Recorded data
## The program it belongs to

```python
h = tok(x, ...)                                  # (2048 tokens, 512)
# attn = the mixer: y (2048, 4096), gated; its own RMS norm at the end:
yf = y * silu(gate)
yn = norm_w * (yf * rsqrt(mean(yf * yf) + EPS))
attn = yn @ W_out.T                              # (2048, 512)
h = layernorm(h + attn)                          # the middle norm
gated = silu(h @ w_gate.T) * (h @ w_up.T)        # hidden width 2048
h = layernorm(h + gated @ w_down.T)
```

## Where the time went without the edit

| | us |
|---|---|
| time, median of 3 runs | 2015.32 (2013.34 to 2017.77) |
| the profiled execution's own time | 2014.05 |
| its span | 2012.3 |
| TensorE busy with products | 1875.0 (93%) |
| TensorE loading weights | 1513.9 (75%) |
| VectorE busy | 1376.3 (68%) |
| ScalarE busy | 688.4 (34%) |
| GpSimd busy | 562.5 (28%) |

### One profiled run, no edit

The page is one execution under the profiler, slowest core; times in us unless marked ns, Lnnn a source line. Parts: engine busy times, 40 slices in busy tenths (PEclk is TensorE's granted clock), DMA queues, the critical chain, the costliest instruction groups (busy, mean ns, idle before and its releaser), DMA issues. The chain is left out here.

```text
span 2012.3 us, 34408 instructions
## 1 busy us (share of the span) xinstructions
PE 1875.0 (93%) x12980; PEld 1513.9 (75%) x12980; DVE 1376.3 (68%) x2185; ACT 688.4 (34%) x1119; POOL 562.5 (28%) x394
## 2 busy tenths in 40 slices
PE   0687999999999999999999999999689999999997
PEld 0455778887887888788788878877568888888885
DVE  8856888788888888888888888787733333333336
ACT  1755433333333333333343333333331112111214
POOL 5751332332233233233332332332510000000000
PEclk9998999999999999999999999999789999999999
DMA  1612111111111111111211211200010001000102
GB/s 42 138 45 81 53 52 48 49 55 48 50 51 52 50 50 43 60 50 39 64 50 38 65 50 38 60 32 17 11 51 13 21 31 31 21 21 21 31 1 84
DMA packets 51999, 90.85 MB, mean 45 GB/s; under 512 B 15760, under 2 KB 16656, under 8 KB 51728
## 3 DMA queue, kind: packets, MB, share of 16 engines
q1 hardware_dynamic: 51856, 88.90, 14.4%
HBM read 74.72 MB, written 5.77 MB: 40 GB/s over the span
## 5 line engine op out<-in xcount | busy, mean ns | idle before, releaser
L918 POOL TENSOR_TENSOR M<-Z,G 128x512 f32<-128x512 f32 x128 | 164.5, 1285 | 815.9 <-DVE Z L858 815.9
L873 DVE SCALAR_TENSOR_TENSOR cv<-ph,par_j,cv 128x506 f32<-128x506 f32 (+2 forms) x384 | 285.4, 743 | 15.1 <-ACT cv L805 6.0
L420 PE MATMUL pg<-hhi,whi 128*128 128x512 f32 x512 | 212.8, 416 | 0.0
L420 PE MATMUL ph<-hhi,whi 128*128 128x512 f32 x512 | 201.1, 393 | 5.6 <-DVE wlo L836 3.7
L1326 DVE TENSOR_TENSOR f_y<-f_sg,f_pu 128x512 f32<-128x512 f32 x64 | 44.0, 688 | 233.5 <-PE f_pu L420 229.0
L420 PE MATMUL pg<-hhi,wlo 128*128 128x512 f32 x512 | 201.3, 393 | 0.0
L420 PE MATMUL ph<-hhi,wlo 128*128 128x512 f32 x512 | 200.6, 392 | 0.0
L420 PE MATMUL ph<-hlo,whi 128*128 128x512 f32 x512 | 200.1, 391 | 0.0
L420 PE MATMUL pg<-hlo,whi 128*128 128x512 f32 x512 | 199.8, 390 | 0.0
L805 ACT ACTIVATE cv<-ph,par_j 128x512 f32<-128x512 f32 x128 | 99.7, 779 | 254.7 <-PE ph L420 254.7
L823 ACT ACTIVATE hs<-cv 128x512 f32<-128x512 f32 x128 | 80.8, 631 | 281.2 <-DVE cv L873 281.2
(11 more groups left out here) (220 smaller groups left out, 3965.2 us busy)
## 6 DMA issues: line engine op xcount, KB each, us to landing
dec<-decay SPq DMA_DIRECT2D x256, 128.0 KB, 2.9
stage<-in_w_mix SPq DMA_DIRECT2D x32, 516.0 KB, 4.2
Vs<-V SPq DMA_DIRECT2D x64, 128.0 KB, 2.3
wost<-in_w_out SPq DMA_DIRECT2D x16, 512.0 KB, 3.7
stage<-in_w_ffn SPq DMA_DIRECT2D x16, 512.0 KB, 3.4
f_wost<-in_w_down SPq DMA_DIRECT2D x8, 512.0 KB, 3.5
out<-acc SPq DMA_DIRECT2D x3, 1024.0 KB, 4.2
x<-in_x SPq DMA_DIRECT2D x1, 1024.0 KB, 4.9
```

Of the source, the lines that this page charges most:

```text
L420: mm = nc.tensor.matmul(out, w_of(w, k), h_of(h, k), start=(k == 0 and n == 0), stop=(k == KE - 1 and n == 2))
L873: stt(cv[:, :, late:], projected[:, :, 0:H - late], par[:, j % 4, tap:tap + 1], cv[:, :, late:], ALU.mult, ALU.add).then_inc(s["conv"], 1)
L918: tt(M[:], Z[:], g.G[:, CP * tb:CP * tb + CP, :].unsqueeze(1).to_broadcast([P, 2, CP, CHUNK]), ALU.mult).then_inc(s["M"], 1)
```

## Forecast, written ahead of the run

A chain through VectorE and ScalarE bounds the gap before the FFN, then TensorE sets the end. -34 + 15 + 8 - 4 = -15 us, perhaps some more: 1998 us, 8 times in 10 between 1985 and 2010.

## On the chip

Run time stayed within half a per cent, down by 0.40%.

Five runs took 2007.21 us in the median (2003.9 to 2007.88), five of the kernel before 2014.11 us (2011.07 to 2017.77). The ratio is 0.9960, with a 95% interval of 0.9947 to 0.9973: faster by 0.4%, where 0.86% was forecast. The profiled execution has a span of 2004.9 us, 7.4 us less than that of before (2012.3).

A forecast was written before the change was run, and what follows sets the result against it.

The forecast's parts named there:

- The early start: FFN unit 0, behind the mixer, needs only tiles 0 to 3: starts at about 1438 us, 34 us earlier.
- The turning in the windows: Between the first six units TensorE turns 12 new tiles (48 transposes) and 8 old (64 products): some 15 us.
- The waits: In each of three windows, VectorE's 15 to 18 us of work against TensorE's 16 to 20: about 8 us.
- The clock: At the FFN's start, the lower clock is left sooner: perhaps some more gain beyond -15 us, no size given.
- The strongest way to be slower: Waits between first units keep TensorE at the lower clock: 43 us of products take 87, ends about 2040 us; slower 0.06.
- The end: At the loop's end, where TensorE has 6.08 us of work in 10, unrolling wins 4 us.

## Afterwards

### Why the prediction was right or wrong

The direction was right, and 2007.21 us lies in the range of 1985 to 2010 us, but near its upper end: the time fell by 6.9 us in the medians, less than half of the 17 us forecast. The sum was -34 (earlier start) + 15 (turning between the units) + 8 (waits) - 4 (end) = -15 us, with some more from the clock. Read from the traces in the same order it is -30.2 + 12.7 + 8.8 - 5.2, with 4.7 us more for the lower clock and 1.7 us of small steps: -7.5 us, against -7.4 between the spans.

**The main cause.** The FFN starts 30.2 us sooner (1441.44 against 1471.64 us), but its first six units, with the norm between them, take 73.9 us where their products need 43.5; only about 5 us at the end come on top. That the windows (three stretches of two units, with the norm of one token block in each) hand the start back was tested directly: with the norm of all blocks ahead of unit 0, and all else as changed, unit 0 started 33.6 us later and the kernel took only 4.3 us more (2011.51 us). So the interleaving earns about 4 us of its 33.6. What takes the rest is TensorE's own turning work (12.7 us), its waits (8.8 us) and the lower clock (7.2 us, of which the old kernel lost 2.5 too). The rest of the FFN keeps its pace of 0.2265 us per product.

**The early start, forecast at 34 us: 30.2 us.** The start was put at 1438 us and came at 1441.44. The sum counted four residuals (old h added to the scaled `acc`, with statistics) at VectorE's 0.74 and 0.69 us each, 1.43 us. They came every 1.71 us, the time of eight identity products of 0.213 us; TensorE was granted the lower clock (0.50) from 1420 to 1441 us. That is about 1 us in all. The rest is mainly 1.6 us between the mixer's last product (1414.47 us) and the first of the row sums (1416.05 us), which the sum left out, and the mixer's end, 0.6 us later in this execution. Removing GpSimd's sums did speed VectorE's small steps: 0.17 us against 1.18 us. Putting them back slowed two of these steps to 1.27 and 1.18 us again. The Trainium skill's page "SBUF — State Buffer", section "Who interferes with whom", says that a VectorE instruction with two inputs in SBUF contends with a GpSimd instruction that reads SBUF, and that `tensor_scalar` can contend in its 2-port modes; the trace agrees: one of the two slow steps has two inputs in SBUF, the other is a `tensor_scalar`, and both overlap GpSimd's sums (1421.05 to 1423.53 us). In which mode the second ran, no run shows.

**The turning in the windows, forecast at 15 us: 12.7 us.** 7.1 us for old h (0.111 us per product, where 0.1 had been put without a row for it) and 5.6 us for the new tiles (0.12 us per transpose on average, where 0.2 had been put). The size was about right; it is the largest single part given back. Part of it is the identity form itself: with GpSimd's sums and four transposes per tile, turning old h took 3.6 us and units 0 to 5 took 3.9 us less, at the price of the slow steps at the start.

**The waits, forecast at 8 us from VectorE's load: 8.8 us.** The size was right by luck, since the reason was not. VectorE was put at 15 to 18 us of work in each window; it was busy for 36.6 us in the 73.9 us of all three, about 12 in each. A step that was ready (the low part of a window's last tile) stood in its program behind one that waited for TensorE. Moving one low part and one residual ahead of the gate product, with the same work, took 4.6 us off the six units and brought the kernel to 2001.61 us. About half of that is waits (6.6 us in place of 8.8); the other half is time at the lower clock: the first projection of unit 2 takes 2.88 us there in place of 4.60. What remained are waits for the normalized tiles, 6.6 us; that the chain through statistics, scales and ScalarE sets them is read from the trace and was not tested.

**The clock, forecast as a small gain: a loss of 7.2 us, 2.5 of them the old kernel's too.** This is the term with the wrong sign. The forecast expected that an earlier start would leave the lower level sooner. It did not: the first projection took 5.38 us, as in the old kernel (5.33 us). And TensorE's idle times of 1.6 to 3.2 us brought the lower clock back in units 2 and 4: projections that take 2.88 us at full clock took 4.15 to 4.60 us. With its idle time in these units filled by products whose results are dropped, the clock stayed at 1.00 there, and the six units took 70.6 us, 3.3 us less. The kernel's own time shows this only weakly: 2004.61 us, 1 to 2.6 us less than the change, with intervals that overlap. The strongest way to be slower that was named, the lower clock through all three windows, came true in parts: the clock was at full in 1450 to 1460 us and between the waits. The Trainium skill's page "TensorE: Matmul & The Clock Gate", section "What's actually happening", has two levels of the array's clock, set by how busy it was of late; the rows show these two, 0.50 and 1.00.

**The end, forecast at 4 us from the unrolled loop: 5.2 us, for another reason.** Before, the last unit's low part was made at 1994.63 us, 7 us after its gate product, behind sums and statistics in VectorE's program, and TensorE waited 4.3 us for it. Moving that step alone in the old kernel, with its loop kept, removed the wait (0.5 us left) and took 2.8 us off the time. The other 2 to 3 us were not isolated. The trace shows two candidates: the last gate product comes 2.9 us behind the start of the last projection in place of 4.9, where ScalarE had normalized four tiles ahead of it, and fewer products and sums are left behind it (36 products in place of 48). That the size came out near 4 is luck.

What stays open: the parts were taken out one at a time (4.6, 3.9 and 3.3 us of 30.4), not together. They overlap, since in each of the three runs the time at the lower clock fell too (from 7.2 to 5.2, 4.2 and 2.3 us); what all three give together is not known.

- _Exercise brief_: Tell how many lines of the data above hold the string "only". The number alone is the answer.

- _Response to this exercise_: 3